• Steve Sang Kyun Koh violin

    Steve Sang Kyun Koh

    Dr. Steve Sang Kyun Koh was appointed to the position of Assistant Professor of Violin in 2019. From 2017 to 2019, Koh was Adjunct Instructor in violin at University of Toronto, where he received his Doctor of Musical Arts degree. He received his Bachelor of Arts at Rice University in Houston, Texas (U.S.A.), where he was the recipient of the Herbert & Helen Allen scholarship and the Dick and Mary Ellen Wilson scholarship. After finishing his Bachelor’s degree, Koh continued his studies and received his Master’s in String Performance and Pedagogy at Northwestern University in Evanston, Illinois (U.S.A.), where he was the recipient of the coveted Emily Boettcher and Yule Bogue Endowed Fund and the Dick Eickstein Grant. At University of Toronto, he was a student of Professor Yehonatan Berick, the Palmason Graduate Fellow in Violin, and the teaching assistant to Professor Annalee Patipatanakoon of the Gryphon Trio.

    An avid chamber and orchestral musician, Koh is co-founder of the Interro String Quartet, which explores diverse programming and eccentric venues as means to remove chamber music from concert halls and to connect with the wider public. A trademark of the Quartet’s programming, each of the concerts feature a “Compound Quartet” in which movements or pieces from four different composers are combined to make one composite quartet. With the Interro Quartet, Koh has been a co-author and recipient of several grants from the Ontario Arts Council and has annually commissioned quartet pieces featuring emerging composers in Ontario, Canada. In further support of new music, Koh is a member of the Toronto Messiaen Ensemble and has collaborated with emerging North American composers and internationally-renowned composers, such as Salvatore Sciarrino. From 2016 to 2018, he was a fellow at the Toronto Summer Music Festival. where he shared the stage with violists Leslie Robertson and Teng Li, cellist Antonio Lysy and Brian Manker, violinists Nikki Chooi, Yehonatan Berick, Alexander Kerr, and Adam Barnett-Hart. In addition to these performing activities, he has performed with the Sudbury Symphony, London Sinfonia, Symphony S.O.N.G., Kitchener-Waterloo Symphony, and the Windsor Symphony Orchestra.

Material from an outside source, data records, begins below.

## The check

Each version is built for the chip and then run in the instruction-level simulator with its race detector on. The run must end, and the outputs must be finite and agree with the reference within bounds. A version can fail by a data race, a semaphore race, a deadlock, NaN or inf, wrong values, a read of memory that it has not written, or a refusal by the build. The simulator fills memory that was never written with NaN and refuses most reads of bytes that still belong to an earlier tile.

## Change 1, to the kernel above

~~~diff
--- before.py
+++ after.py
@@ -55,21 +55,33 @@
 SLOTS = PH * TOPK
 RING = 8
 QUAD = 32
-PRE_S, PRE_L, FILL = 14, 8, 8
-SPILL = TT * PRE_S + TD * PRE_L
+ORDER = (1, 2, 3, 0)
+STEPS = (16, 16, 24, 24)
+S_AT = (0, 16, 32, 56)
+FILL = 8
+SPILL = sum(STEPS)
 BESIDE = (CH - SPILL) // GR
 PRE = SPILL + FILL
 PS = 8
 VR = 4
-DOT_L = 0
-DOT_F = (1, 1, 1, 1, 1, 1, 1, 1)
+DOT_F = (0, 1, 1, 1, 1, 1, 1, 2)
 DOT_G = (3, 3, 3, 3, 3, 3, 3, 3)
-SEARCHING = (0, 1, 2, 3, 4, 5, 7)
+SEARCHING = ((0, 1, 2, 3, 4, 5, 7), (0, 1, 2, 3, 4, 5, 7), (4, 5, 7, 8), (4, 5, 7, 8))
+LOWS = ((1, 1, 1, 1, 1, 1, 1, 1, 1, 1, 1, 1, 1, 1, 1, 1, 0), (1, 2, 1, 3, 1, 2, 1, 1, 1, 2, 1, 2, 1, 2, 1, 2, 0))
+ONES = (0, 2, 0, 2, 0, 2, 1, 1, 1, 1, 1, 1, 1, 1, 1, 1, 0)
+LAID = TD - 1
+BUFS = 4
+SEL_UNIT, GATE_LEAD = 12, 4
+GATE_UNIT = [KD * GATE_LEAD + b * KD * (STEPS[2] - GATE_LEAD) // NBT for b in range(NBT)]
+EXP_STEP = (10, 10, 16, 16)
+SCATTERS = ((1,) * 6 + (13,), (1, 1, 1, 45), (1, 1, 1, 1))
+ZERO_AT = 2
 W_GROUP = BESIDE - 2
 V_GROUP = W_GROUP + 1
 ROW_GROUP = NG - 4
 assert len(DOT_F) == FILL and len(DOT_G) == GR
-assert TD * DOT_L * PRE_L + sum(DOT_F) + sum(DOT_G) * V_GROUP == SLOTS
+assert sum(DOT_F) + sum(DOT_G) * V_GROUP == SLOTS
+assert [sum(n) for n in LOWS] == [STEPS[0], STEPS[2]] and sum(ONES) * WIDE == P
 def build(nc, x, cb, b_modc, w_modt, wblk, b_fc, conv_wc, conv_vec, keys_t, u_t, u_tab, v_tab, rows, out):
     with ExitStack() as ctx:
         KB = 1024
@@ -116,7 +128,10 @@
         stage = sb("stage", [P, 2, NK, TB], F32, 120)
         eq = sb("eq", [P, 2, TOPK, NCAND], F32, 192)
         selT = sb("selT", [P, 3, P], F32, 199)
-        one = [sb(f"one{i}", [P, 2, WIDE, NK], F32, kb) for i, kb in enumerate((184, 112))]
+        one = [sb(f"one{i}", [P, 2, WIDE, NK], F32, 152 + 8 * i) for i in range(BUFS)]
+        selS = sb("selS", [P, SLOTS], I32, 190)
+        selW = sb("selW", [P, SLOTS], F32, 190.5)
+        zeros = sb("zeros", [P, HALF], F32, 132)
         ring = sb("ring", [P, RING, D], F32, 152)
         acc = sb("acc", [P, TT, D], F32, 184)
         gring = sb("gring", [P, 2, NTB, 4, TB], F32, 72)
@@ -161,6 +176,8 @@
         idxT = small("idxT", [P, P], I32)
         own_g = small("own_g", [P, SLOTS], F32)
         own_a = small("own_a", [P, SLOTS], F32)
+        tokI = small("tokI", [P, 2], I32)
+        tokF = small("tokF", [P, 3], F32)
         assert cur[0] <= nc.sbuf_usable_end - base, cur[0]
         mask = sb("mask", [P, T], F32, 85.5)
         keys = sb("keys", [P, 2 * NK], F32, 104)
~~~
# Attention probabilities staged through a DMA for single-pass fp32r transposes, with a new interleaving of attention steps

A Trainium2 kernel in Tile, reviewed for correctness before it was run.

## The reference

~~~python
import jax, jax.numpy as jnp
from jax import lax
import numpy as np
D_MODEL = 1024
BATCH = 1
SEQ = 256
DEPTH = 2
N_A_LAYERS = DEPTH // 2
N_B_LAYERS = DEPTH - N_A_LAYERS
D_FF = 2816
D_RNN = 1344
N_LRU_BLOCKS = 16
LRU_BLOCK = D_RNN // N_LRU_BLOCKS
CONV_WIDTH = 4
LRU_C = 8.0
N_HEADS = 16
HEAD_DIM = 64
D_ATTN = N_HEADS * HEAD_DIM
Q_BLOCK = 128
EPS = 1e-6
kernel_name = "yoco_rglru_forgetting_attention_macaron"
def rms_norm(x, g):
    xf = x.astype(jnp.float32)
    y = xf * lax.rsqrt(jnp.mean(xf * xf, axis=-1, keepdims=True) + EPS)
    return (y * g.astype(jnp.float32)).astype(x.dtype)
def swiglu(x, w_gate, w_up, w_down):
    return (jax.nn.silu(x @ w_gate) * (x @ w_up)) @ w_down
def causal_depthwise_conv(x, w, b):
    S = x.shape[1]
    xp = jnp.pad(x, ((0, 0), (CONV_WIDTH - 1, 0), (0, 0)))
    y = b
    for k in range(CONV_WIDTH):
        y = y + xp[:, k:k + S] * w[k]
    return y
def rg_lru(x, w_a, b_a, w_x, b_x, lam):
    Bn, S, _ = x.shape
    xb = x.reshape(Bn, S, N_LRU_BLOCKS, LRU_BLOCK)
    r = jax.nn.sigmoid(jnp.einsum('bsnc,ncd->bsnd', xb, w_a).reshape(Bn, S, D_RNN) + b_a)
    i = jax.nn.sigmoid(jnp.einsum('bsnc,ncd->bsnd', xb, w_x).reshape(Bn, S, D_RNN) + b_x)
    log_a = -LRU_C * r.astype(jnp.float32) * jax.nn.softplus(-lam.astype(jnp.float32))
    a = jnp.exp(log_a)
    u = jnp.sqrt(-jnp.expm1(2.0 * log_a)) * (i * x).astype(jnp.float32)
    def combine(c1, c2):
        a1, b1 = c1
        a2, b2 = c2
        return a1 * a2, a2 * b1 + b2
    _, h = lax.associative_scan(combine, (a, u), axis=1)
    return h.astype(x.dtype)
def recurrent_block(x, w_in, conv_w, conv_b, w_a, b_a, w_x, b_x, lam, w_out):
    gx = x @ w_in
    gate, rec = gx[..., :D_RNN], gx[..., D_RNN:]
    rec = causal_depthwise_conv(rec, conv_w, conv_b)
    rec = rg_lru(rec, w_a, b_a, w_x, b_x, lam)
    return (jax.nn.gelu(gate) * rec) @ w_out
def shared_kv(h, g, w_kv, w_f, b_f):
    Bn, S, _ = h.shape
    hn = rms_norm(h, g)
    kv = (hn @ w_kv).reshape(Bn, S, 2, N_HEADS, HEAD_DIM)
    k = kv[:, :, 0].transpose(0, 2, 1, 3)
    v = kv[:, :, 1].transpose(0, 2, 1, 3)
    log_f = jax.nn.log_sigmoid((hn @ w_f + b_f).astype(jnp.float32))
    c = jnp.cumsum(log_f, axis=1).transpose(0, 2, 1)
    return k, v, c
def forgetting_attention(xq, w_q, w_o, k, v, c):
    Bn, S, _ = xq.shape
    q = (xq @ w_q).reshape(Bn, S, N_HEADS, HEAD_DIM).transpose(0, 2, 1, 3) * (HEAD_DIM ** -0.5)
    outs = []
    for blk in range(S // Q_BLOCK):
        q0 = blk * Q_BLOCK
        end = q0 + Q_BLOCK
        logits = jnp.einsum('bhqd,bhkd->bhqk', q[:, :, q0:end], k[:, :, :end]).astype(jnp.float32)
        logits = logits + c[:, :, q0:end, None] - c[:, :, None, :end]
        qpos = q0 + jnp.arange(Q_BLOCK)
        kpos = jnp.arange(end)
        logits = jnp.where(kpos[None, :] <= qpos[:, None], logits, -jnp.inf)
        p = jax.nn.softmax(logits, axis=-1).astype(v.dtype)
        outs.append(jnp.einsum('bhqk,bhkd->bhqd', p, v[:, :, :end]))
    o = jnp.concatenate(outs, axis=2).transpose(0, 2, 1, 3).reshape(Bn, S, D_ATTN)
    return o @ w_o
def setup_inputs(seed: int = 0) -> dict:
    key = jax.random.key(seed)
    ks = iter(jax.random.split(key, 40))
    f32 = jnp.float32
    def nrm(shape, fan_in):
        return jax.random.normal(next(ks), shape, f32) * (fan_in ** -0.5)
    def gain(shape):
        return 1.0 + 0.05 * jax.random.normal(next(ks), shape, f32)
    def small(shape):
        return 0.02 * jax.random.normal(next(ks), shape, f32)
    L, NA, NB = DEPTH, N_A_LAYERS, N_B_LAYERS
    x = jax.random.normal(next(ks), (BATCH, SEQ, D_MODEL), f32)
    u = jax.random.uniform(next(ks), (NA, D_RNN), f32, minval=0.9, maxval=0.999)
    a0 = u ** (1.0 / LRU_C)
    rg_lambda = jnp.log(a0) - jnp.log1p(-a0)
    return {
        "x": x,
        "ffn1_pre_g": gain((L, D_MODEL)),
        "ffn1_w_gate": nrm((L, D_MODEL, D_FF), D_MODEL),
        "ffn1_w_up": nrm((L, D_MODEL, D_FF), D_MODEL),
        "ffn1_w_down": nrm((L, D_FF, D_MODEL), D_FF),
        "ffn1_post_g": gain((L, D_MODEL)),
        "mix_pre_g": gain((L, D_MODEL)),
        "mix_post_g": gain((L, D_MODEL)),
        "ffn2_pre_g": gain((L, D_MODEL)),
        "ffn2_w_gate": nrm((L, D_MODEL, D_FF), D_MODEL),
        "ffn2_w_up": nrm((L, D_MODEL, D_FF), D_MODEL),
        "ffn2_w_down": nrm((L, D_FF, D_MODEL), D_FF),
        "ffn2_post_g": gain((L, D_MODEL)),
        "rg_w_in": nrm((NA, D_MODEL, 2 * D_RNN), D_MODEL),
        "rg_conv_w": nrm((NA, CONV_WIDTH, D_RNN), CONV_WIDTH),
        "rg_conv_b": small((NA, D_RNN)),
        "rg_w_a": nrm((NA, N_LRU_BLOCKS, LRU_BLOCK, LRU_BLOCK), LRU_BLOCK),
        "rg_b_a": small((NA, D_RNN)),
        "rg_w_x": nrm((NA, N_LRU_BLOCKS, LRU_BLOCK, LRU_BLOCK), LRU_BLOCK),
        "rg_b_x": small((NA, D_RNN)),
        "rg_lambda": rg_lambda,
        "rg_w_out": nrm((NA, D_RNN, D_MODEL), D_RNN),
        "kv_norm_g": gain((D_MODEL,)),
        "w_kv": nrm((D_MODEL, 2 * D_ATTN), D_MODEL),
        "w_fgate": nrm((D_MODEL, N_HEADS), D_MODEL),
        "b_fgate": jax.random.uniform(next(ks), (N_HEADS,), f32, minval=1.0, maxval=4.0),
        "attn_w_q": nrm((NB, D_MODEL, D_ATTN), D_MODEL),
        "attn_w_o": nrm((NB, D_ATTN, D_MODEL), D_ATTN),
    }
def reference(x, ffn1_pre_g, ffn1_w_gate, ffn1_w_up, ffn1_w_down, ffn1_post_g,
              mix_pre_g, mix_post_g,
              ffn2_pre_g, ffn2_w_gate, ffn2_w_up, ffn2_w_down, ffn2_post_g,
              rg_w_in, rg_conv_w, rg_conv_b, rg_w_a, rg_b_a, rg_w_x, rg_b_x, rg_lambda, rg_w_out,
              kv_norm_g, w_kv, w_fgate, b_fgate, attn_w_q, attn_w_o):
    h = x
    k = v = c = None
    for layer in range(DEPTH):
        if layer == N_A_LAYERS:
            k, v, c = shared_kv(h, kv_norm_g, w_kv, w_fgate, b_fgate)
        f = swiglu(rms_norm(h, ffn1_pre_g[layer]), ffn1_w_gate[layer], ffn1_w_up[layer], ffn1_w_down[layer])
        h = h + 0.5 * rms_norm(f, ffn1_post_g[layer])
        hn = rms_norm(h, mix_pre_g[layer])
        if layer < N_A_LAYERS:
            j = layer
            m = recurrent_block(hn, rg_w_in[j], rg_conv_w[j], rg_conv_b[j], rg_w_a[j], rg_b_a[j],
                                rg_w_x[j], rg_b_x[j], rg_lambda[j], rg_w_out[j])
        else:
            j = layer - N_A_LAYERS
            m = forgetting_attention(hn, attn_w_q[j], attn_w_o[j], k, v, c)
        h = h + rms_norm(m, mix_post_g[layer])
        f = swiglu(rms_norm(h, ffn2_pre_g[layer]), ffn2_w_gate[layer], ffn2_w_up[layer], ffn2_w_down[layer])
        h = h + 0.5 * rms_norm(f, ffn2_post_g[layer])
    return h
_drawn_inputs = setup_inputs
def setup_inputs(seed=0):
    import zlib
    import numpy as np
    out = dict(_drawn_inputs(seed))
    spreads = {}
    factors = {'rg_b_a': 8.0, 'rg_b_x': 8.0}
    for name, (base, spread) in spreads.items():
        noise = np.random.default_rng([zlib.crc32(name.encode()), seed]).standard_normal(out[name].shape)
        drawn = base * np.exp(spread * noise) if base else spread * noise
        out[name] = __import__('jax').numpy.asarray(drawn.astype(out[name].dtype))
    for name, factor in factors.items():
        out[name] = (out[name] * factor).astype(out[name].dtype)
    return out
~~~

    His research interests range from performance practices of the 17th and 18th century to jazz to music technology. Published in November 2017, Koh’s dissertation, “Spaces in Between: A Swing-Informed Approach to Performing Jazz- and Blues- Influenced Western Art Music for Violin,” examines the challenges performers face when trying to balance interpretation with understandings of composers’ intentions. Most notably, Koh is co-Founder of Anima Music.inc (www.anima-ai.com) a software company that aims to amplify the potential of human musical expression with the use of artificial intelligence (AI) in the music composition and performance process. This work on AI and music performance has been featured in lecture-recitals at institutions around North America.

    Koh has studied with the members of the Chicago Symphony Orchestra, Orchestra National de France, Atlanta Symphony Orchestra, Seoul Philharmonic Orchestra, and the Toronto Symphony Orchestra. His past and current teachers have included Kenn Wagner, Helen Hwaya Kim, Yehonatan Berick, Jonathan Crow, Clara Jumi Kang, Svetlin Roussev, Joel Smirnoff, Koichiro Harada, Gerardo Ribeiro, Kathleen Winkler, Irina Muresanu, and Krzysztof Wegrzyn. He has performed in solo and chamber music masterclasses for Cyrus Forough of Carnegie Mellon University, Paul Kantor of the Shepherd School of Music, Shmuel Ashkenasi of the Curtis Institute of Music, Hiroko Yajima of Mannes School of Music, the Philharmonia Quartett Berlin of the Berlin Philharmoniker, and for the Belcea String Quartet.